Thank you, Jo, and good morning, everyone. Thank you for joining us today for Ameresco's First Quarter 2013 Earnings Conference Call. I'm joined today by George Sakellaris, Ameresco's Chairman, President and Chief Executive Officer; and Andrew Spence, the company's Chief Financial Officer.
On today's call management will share brief highlights from the prepared remarks we published this morning. Please note that the prepared remarks include information pertaining to the previously restated financial results for 2012. Following the brief highlights from the quarter, management will take questions from the audience.
Before I turn the call over to George and Andrew, I would like to make a brief statement regarding forward-looking remarks.
Today's call contains forward-looking information regarding future events and the future financial performance of the company. Ameresco cautions you that such statements are just predictions and actual results may differ materially as a result of risks and uncertainties that pertain to our business. Ameresco refers you to the company's press release issued this morning and its annual report on Form 10-K, filed with the SEC on March 18, which discusses important factors that could cause actual results to differ materially from those contained in the company's projections or forward-looking statements. Ameresco assumes no obligation to revise any forward-looking statements made on today's call.

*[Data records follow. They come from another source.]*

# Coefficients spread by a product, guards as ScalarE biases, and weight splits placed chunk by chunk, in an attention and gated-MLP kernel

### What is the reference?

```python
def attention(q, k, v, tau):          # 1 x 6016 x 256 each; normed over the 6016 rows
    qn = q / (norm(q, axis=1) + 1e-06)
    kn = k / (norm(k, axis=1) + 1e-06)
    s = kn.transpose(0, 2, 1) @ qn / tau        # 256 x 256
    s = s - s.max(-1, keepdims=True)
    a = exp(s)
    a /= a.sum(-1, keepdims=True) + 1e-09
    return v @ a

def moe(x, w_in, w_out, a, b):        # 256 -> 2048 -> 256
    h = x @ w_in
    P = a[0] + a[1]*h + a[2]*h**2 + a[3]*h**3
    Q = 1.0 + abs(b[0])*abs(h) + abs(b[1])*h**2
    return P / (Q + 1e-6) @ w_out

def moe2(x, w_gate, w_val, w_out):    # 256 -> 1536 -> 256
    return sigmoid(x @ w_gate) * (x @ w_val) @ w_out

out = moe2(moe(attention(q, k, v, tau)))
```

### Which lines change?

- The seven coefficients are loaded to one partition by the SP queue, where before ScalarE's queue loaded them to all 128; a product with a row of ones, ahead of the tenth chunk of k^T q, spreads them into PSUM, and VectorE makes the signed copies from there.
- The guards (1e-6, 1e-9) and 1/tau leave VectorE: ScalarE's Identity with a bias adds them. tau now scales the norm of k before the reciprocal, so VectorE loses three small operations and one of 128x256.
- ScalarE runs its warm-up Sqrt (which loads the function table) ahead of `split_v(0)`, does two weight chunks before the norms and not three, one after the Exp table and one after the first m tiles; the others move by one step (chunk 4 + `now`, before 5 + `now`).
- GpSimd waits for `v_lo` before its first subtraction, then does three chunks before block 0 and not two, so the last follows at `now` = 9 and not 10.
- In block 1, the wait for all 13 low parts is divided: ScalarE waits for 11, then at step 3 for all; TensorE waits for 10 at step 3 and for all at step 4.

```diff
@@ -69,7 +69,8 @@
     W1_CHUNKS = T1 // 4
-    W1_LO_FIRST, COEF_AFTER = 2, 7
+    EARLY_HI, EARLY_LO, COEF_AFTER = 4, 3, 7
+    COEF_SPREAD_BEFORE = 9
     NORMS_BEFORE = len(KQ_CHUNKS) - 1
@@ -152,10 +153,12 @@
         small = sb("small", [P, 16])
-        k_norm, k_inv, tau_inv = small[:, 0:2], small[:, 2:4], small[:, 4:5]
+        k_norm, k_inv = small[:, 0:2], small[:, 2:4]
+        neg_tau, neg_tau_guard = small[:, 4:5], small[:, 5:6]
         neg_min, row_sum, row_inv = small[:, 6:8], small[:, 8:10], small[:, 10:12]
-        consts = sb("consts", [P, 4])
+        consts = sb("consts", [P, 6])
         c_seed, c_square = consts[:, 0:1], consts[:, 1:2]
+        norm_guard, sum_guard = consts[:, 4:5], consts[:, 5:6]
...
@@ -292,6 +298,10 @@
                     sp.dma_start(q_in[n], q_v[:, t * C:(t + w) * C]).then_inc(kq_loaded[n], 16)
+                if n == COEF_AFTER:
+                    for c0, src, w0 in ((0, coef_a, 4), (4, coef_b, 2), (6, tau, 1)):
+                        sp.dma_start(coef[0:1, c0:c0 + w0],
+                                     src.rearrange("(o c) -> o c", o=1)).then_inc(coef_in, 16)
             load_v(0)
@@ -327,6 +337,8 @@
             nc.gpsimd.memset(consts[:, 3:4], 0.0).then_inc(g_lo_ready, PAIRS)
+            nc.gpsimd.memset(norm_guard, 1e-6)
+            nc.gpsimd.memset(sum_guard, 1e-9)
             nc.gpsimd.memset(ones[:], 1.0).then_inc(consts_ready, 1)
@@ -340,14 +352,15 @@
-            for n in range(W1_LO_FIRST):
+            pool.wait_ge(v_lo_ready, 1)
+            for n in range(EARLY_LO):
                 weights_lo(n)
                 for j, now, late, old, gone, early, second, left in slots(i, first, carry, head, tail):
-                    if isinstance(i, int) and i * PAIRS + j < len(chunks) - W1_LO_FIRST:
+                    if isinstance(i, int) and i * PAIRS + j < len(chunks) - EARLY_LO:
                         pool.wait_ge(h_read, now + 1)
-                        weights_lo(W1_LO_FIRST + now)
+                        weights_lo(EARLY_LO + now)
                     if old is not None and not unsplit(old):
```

In addition, the company will be referring to non-GAAP financial measures during this call. These non-GAAP financial measures are not prepared in accordance with Generally Accepted Accounting Principles. A GAAP to non-GAAP Reconciliation, as well as an explanation behind the use of non-GAAP financial measures, is available in our press release as well as our prepared remarks.
I will now turn the call over to George Sakellaris. George?
George P. Sakellaris
Thank you, Suzanne, and good morning, everyone. We had expected a more challenging quarter than the typical first quarter. While revenue was below our expeditions, stronger than anticipated gross profit and better management of operating expenses led to bottom line results ahead of our plan. We remain encouraged by the continued demand of our energy efficiency solutions as shown by a 34% increase in awarded projects. We believe the continued increase in awarded projects indicates that we are gaining market share. This leads us to remain confident about our leadership position within the industry, as well as the long-term fundamentals of our business.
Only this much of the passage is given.